In the entries below, the lines from the one with "38 chained steps." through the one with "- 38-2-1+6+1+3 = 45. The assert holds." are to be copied exactly; both ends count.
━━━━━━━━━━
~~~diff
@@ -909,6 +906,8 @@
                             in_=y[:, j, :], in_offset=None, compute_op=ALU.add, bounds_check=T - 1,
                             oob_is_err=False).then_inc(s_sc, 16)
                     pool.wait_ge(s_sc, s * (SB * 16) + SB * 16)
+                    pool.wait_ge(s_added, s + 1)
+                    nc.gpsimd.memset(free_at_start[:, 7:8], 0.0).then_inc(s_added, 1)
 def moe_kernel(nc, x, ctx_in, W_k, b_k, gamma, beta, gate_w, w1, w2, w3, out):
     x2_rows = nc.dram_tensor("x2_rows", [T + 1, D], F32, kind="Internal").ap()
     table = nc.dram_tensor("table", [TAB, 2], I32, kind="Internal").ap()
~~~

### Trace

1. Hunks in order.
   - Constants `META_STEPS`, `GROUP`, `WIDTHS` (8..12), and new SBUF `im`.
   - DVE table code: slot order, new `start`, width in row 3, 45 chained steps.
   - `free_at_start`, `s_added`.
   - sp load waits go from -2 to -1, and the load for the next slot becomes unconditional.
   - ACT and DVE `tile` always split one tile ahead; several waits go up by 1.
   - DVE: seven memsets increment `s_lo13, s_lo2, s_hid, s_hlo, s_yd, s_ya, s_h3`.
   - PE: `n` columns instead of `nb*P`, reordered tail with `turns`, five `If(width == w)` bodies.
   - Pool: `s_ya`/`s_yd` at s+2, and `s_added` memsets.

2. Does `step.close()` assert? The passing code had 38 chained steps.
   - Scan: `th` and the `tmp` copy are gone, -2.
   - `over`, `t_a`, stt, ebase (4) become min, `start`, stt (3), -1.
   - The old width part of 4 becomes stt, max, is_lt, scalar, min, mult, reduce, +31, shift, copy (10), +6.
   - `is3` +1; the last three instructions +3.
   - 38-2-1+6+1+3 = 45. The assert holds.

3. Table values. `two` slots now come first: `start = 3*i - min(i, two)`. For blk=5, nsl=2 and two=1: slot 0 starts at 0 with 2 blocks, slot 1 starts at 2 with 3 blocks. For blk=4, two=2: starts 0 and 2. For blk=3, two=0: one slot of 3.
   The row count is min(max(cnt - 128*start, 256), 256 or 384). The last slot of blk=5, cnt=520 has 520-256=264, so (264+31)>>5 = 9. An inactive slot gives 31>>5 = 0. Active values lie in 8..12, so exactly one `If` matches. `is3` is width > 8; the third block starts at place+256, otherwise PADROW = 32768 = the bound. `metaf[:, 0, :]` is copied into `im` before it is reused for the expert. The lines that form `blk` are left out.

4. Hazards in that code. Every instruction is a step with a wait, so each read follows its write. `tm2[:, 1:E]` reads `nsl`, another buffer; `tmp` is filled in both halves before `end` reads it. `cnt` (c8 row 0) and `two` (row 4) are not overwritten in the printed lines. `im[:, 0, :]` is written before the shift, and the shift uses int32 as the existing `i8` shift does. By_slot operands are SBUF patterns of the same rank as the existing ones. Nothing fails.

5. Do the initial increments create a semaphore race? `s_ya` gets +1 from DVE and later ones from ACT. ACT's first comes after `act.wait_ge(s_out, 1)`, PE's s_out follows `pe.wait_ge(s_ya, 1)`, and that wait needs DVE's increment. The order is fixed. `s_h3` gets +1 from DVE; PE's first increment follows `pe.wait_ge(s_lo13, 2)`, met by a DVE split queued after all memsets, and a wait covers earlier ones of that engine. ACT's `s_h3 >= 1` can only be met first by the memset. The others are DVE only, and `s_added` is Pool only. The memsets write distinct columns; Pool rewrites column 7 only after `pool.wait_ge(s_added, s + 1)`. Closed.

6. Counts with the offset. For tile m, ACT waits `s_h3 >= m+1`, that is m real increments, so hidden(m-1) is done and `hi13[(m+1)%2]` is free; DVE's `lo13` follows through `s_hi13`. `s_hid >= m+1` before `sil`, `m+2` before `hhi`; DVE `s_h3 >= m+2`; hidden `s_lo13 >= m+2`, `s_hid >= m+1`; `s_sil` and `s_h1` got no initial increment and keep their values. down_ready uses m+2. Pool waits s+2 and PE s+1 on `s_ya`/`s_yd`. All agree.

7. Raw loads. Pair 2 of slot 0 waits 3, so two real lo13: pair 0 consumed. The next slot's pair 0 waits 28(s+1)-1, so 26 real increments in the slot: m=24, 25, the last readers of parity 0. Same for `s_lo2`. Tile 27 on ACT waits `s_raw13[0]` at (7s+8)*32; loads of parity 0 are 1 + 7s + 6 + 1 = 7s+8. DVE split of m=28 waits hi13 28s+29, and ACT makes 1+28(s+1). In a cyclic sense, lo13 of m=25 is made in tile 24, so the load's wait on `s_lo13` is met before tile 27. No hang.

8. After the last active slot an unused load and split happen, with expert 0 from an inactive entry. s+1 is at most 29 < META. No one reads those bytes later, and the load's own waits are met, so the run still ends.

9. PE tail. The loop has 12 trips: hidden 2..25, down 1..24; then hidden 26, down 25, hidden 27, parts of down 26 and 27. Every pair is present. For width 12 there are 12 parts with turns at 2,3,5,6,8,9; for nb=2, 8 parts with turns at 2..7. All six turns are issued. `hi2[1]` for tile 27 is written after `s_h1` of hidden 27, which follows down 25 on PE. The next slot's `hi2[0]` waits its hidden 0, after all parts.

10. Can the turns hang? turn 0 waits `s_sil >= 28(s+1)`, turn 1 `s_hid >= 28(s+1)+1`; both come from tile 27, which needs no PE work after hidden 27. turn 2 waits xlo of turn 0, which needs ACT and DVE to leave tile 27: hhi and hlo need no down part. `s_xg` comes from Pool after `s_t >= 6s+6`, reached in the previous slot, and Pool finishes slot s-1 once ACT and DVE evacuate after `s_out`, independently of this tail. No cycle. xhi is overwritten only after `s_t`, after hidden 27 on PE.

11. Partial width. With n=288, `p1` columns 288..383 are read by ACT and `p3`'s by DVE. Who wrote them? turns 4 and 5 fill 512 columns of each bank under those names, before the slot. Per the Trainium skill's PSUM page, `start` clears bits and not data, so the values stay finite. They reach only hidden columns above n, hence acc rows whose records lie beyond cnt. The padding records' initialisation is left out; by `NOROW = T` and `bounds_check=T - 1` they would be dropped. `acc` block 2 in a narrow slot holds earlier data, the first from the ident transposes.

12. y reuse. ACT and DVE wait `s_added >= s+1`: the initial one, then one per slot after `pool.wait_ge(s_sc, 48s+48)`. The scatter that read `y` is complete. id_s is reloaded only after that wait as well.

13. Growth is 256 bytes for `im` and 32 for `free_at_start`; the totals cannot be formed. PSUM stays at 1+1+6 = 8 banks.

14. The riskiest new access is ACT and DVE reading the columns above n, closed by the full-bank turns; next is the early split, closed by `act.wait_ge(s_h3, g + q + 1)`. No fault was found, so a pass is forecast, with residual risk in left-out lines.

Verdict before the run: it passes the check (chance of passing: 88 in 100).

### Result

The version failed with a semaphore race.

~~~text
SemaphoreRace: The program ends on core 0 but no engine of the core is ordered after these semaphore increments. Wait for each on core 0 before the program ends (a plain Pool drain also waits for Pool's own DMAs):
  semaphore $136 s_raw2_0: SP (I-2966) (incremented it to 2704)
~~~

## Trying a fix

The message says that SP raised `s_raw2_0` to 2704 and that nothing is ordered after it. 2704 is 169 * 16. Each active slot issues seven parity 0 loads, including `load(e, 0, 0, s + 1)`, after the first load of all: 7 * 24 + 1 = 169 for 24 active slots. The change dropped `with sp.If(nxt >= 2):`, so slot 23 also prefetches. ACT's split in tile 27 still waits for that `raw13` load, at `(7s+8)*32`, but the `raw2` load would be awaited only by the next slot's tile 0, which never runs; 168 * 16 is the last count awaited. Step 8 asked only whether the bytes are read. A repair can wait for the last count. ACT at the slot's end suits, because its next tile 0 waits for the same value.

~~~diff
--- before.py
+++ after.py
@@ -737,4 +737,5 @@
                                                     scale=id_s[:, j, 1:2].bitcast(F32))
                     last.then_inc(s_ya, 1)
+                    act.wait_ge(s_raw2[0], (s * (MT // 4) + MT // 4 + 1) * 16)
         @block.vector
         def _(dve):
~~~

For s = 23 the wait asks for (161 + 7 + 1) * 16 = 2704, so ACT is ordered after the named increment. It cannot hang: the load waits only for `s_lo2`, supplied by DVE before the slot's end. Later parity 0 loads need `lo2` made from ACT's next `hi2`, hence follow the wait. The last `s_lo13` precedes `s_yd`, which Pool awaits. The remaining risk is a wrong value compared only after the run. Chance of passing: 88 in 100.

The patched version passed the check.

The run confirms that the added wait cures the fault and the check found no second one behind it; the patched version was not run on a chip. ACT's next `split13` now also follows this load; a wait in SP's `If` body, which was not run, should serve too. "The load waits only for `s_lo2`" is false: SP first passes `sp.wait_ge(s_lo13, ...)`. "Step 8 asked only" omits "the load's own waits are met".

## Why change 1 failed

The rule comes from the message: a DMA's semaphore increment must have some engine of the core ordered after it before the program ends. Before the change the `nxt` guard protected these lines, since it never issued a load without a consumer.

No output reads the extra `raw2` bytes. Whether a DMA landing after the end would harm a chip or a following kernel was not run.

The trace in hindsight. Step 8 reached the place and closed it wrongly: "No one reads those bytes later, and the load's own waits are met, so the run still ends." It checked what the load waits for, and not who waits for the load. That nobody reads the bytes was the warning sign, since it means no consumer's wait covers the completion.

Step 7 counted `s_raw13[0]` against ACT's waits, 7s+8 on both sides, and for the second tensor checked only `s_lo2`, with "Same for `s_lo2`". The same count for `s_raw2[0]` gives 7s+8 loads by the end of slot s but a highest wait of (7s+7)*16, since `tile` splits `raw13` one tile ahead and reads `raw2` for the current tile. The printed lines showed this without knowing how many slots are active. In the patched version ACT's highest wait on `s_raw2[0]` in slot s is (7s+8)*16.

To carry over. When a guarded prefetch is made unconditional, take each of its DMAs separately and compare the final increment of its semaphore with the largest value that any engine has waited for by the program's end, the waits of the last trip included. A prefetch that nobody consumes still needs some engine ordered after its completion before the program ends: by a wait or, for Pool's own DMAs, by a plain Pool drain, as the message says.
━━━━━━━━━━
### Result for this task
2. Does `step.close()` assert? The passing code had 38 chained steps.
   - Scan: `th` and the `tmp` copy are gone, -2.
   - `over`, `t_a`, stt, ebase (4) become min, `start`, stt (3), -1.
   - The old width part of 4 becomes stt, max, is_lt, scalar, min, mult, reduce, +31, shift, copy (10), +6.
   - `is3` +1; the last three instructions +3.
   - 38-2-1+6+1+3 = 45. The assert holds.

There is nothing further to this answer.